Dear fellow passenger

I am talking to you seemingly wealthy and way too comfortable flying guy. You are an impressive specimen with your brand name everything and willingness to say it out loud. The trouble is that like me you did not get bumped to the front of the bus so we are trapped with the rabble in business class and at the bulkhead no less. So your demands on the cart pushing flight attendant version of a prison library trustee were justifiably ignored.
I did enjoy the part where you asked if she could hang your “Burberry Heritage” somewhere up in first class. Like your jacket couldn’t be allowed to fly with the stench of poor all over it. If the entire name was meant to impress you could not have picked a more fashion ignorant seat mate. In fact, I kind of thought you were wearing a dead relatives rain coat to be completely honest.
Anyway, I also had no idea that Louis Vuitton made backpacks for men and when you said Christopher I just thought you gave the thing a ridiculously formal nickname. I’m not sure if you caught the slight brow furrow and head tilt from our hostess but I sure did. If you ever end up in some kind of Douche Zoo (feel free to make that your band name) you will see a lot of that as folks try and make sense of your existence.
You were also very strong to allow it to rub up against the lesser bags overhead when she rudely wouldn’t allow it to ride on the floor under your effeminately crossed legs. Bravo sir. So close to first class that you could smell the free drinks but no place to tuck your travel acoutremon. I will also admit that I did worry for a second about you concealing some genetically modified tiny pet inside but you gave it up too quickly.

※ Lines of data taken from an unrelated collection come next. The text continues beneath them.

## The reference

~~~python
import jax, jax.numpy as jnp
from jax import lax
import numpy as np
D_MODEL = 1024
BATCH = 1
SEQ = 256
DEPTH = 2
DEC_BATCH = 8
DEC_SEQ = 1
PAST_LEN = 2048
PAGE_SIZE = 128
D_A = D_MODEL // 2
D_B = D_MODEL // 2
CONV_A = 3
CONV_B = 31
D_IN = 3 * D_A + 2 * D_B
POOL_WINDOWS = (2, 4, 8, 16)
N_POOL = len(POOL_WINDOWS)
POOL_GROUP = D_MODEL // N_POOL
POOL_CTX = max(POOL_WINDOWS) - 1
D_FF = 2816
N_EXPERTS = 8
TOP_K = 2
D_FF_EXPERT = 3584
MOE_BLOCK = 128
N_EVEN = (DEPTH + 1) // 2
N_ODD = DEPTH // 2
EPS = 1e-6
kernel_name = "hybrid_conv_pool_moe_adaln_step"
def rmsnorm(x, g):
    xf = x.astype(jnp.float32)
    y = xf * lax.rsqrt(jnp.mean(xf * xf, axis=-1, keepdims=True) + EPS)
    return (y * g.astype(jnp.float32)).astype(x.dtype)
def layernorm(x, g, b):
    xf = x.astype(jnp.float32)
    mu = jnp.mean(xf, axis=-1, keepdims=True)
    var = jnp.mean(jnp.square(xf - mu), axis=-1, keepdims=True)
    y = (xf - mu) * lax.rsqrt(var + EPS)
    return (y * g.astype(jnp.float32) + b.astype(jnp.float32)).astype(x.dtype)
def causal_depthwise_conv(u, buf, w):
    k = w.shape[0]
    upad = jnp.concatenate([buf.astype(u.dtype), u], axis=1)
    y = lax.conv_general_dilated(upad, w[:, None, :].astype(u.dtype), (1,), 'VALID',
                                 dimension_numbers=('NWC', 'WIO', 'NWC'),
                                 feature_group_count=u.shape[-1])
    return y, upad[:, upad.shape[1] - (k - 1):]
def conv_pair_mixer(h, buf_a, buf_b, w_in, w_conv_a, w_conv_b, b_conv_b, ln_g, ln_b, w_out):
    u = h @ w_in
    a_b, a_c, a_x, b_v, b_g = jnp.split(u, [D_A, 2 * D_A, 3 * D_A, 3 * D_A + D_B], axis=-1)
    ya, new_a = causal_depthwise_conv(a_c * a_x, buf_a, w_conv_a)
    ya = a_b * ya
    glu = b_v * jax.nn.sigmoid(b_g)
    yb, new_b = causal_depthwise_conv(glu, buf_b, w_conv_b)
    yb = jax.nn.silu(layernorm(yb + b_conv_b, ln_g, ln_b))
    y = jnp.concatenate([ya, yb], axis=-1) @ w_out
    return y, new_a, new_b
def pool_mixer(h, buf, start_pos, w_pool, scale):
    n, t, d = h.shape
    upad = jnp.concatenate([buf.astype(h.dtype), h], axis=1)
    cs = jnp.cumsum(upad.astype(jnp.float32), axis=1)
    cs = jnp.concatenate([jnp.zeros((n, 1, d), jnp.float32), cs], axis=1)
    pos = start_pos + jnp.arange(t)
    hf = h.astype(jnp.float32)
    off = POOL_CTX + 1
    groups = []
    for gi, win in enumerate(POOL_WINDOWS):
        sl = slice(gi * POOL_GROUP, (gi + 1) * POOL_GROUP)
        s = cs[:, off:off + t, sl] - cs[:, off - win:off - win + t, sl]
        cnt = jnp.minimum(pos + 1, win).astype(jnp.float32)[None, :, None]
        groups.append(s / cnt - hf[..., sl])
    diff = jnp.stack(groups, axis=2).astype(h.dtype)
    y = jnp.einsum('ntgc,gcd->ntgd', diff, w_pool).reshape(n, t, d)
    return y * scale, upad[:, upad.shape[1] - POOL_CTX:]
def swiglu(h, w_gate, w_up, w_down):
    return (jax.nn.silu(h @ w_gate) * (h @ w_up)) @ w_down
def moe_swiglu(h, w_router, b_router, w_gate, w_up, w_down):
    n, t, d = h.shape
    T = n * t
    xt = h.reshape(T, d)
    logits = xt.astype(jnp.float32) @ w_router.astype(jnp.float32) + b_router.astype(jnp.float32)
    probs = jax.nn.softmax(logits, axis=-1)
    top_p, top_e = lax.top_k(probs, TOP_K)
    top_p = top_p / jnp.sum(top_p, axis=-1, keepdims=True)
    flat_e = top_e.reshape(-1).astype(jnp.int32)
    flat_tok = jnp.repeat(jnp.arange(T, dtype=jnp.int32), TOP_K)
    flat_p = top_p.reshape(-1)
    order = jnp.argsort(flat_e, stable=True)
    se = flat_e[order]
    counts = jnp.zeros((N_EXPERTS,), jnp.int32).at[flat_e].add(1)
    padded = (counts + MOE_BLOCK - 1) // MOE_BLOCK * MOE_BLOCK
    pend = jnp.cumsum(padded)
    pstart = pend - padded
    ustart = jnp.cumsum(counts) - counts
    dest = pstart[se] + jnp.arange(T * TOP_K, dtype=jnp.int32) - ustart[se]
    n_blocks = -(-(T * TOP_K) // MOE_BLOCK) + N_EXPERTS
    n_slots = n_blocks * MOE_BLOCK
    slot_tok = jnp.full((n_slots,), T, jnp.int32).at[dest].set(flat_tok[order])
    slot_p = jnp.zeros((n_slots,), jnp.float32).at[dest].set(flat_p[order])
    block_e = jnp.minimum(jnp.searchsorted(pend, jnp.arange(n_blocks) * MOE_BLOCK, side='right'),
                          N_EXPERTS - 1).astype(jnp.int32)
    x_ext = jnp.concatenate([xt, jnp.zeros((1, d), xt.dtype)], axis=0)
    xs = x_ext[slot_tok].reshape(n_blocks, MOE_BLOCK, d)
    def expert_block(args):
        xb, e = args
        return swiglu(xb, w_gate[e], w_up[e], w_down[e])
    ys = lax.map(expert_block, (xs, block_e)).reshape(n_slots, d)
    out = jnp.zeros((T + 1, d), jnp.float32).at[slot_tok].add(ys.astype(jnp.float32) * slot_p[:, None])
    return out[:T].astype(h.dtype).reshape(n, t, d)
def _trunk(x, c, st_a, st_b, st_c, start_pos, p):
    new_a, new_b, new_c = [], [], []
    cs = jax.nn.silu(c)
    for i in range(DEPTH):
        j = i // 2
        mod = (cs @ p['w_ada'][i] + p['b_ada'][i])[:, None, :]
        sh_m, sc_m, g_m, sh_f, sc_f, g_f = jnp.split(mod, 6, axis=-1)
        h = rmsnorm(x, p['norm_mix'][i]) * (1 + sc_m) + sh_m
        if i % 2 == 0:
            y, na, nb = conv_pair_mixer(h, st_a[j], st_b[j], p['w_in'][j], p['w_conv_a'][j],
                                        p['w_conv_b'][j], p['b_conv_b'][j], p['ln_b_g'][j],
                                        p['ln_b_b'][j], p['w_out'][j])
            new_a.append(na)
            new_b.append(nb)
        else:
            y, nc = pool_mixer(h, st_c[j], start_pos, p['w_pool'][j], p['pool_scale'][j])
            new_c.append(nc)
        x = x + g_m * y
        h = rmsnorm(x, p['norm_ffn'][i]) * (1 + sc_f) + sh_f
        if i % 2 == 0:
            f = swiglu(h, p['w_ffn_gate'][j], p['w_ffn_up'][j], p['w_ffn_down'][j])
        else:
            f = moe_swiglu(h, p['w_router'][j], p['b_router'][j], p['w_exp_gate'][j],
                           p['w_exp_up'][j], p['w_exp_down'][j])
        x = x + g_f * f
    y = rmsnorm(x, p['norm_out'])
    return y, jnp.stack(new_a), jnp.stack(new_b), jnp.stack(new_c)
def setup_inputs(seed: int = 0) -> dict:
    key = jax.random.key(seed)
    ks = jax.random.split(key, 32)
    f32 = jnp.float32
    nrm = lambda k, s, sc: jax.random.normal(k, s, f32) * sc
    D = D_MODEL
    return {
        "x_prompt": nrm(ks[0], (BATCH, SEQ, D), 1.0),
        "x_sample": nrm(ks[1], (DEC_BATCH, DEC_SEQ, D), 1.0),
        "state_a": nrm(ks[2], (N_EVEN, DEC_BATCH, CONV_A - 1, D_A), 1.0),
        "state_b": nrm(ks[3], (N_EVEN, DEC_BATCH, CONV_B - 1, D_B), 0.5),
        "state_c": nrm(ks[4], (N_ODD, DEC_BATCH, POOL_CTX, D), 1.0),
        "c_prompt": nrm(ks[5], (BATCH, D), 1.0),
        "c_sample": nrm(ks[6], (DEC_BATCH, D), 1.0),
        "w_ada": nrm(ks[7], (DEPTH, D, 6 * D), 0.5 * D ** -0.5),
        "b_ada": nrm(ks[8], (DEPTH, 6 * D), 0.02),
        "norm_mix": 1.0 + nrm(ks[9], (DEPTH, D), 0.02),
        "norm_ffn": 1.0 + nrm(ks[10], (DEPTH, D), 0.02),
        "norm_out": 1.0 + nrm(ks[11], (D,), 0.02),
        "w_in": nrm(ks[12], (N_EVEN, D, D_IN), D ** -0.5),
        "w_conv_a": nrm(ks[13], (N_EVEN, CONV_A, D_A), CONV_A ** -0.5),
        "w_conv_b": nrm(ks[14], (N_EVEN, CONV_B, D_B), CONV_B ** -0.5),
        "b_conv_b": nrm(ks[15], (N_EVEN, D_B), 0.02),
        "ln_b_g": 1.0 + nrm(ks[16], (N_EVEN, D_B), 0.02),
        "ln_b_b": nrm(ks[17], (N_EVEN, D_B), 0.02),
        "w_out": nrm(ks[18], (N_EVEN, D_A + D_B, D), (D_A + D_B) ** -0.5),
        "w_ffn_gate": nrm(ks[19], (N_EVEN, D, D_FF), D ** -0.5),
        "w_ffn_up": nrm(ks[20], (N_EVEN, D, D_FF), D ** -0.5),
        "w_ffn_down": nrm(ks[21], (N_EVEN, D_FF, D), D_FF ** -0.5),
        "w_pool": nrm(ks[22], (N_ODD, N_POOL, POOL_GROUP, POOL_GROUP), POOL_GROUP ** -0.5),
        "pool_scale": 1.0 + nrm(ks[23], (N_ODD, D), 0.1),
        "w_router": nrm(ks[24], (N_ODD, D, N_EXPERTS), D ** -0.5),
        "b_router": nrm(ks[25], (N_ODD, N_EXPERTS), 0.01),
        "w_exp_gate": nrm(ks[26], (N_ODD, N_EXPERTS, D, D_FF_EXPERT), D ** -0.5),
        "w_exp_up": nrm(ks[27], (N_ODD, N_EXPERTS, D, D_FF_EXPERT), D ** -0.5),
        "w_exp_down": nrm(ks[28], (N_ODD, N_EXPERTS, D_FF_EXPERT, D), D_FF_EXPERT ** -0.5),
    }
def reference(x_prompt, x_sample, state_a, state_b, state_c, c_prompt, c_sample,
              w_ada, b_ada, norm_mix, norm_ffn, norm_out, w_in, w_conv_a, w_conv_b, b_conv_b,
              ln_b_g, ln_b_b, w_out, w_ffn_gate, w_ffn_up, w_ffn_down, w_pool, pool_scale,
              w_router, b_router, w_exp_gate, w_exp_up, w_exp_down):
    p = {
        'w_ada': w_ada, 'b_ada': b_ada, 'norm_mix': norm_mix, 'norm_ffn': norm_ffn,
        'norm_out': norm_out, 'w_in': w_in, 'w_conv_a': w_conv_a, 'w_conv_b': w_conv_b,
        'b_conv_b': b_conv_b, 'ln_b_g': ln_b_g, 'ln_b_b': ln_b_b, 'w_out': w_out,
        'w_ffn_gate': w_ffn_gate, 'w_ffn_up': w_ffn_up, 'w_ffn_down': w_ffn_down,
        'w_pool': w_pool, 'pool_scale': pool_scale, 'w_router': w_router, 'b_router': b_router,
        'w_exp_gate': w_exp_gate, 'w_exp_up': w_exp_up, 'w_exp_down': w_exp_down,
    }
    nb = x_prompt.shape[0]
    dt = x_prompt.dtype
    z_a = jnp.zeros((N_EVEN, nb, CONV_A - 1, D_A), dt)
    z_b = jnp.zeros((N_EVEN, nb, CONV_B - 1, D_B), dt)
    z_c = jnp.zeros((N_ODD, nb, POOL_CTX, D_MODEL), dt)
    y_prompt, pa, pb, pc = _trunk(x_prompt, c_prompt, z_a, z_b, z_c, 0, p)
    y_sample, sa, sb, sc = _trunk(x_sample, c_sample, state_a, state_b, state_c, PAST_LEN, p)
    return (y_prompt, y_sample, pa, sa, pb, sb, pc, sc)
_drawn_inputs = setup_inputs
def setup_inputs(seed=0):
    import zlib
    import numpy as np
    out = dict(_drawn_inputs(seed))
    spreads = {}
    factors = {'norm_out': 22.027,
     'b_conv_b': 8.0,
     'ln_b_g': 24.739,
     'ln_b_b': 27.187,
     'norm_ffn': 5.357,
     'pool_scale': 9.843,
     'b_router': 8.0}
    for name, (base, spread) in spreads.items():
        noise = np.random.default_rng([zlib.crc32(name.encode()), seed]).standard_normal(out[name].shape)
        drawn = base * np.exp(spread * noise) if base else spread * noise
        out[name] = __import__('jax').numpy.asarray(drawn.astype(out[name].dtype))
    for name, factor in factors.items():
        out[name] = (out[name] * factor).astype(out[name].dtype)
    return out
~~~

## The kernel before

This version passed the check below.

I was mildly entertained until you removed both of your leather driving moccasins. I know I said I didn’t know fashion but the giant logo allowed me to look them up on my phone before we took off. $700 seems steep but if you have that kind of money spend it as you wish I guess. It’s the pretension that you are in your living room and everyone around you will just be okay with your feet out. I don’t care how wealthy you are keep your shoes on. This goes double if you are going to cross your legs at connecting knees thus presenting me with the bottom of your foot.
You finally noticed my scowl because you made direct eye contact. After you quickly looked away and kept you tiny foot in my vicinity I declared you an enemy. That is why, after a nice explanation by the crew about the six people with close connections who needed to get off first due to our delay, I tapped you on the shoulder as you began to rise.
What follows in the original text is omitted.